Whincup working on Supercars retirement plan
Jamie Whincup is working on a plan for his Supercars retirement to ensure that the step back from full-time racing won't take its toll on his mental health.
The seven-time series champion has committed to full-time driving until the end of the 2020 season, but could feasibly walk away at any time after that.
Having long said that he won't overstay his welcome as a full-timer, Whincup has spent the past few years adding interests outside the cockpit to his life.
That includes a burgeoning car wash and cafe business on the Gold Coast, taking a 15 per cent ownership stake in the Triple Eight team, and, most recently, winning a spot on the Supercars Commission.
With retirement now a case of "sooner rather than later", the 36-year-old admits that diversifying his career is no coincidence. He says the mental health risks of a poorly-managed retirement are too well proven to ignore, Whincup fully-focussed on mapping out the next stage of his life before he hangs up his helmet.
"I don't want to go past my use by date," said Whincup. "The last thing I want to do is be holding up a seat for a young kid that could jump in this car and be competitive.
"I'm not putting a date on when I'll pull the pin, but it will be sooner rather than later. I don't want to go too far.
"Just to paint the picture, we’ve seen the Grant Hacketts, the Greg Inglises of the world... don’t underestimate it, a lot of athletes that are doing their profession full-time get to the end and it’s depressing. If you haven’t got something to go to, some other interest, if you get to there, life’s over and you’ve got to start again.
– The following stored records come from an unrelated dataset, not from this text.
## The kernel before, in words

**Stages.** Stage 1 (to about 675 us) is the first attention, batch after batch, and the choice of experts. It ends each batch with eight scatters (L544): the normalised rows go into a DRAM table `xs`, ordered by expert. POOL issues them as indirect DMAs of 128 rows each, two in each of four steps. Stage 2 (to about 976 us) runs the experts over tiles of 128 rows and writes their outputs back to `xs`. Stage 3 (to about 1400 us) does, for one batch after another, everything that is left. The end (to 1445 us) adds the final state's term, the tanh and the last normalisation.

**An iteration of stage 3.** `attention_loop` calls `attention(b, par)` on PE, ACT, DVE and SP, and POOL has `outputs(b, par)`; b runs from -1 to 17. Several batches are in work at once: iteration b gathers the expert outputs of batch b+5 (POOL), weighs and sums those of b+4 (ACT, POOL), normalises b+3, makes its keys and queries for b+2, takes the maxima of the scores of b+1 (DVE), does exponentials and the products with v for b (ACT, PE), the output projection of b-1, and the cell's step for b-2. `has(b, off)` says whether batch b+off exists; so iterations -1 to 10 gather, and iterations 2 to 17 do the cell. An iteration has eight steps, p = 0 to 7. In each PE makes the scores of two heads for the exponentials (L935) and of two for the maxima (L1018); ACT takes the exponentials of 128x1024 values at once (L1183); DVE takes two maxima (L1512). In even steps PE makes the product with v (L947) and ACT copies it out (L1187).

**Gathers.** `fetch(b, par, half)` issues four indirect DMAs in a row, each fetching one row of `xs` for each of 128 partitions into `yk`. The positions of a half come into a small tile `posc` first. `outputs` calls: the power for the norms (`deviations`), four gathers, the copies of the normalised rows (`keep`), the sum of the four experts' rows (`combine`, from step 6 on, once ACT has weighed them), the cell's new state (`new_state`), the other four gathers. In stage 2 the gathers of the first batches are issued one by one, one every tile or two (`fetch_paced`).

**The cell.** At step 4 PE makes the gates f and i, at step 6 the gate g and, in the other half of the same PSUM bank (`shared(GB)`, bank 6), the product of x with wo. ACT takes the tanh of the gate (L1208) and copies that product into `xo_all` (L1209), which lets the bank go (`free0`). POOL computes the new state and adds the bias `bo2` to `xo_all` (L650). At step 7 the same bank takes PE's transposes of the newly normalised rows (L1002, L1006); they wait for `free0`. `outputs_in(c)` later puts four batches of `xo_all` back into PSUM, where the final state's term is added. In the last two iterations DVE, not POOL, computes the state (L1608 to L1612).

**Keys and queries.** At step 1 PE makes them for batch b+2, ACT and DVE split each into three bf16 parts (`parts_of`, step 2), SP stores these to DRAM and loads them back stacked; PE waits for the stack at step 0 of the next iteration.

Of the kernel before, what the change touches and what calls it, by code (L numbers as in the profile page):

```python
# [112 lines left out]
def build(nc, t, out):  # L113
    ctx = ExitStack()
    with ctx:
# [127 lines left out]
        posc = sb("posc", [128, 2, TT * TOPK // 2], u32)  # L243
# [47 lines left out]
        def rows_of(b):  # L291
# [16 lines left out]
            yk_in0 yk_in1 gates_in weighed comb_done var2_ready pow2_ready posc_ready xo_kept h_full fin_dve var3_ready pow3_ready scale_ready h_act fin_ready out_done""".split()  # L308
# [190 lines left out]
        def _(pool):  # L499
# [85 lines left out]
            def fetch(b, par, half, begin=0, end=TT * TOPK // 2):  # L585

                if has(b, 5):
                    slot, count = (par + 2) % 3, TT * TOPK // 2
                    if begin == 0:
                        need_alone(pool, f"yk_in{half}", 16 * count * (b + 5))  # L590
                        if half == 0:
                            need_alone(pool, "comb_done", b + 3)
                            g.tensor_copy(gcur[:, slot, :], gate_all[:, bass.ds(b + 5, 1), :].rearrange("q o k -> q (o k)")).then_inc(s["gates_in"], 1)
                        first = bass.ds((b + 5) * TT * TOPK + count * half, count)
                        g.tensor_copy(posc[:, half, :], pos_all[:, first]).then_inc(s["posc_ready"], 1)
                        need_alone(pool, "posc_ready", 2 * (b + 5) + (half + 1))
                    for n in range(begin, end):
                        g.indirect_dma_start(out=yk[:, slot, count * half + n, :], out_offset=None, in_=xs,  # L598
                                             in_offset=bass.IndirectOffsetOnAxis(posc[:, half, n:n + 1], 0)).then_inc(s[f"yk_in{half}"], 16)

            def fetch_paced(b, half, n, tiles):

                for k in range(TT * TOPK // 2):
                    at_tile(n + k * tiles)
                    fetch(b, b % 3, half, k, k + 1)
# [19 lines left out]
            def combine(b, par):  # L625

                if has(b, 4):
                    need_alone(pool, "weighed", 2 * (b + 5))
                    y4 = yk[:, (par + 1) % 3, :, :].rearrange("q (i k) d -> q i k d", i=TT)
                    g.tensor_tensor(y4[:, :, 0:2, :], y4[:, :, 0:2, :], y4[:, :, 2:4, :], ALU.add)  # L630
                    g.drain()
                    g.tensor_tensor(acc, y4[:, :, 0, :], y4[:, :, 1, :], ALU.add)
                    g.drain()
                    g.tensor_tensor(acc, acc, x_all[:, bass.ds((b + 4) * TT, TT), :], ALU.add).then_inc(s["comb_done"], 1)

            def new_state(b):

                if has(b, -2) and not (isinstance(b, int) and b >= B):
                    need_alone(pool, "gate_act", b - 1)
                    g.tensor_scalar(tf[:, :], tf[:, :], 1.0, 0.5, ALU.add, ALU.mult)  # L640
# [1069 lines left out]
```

"I recognise that from seeing what those guys have gone through, so I made that call a couple of years ago to make sure there is a plan, that there’s plenty going on in my life outside of driving a car. So for the day I do retire, it’s more of a Cooper Cronk sort of scenario – 'my time’s up, it’s been great and now I’m moving on to something else’ and not ‘I don’t know what I’m going to do right now’.
"Ten years ago, [driving] was my whole life, that was the big thing… I got so much satisfaction out of life because of that battle.
"Now, I’ve got the satisfaction out of being a part of a group to make good decisions to grow Triple Eight, and now, as part of the Commission, to try to grow the sport. I’m trying to take on the world, one car wash at a time, one latte at a time. I get a lot of satisfaction out of that stuff as well.
"It will never surpass driving a car and the battle on a Saturday afternoon and Sunday afternoon. But I’ve got other aspects, which is great."
Whincup added that he doesn't plan on stopping "cold turkey", with plans to follow Craig Lowndes' lead and first shift into a Supercars co-driver role.
He also says he'd like to do some GT racing overseas, something he feels could benefit him in his Commission role by giving him a broader perspective.
"I reckon I’ll co-drive. You can’t go cold turkey," he said.
"Every weekend since I was seven years old I’ve been at a race track or part of motorsport. I can’t go cold turkey.
"What would be of benefit to the Commission would be for me to do some GT racing overseas and other types of racing. I think that experience would be valuable for not only T8, but for the category to see what the rest of the world is doing.
"I’d love that experience. I think it would be good for everyone."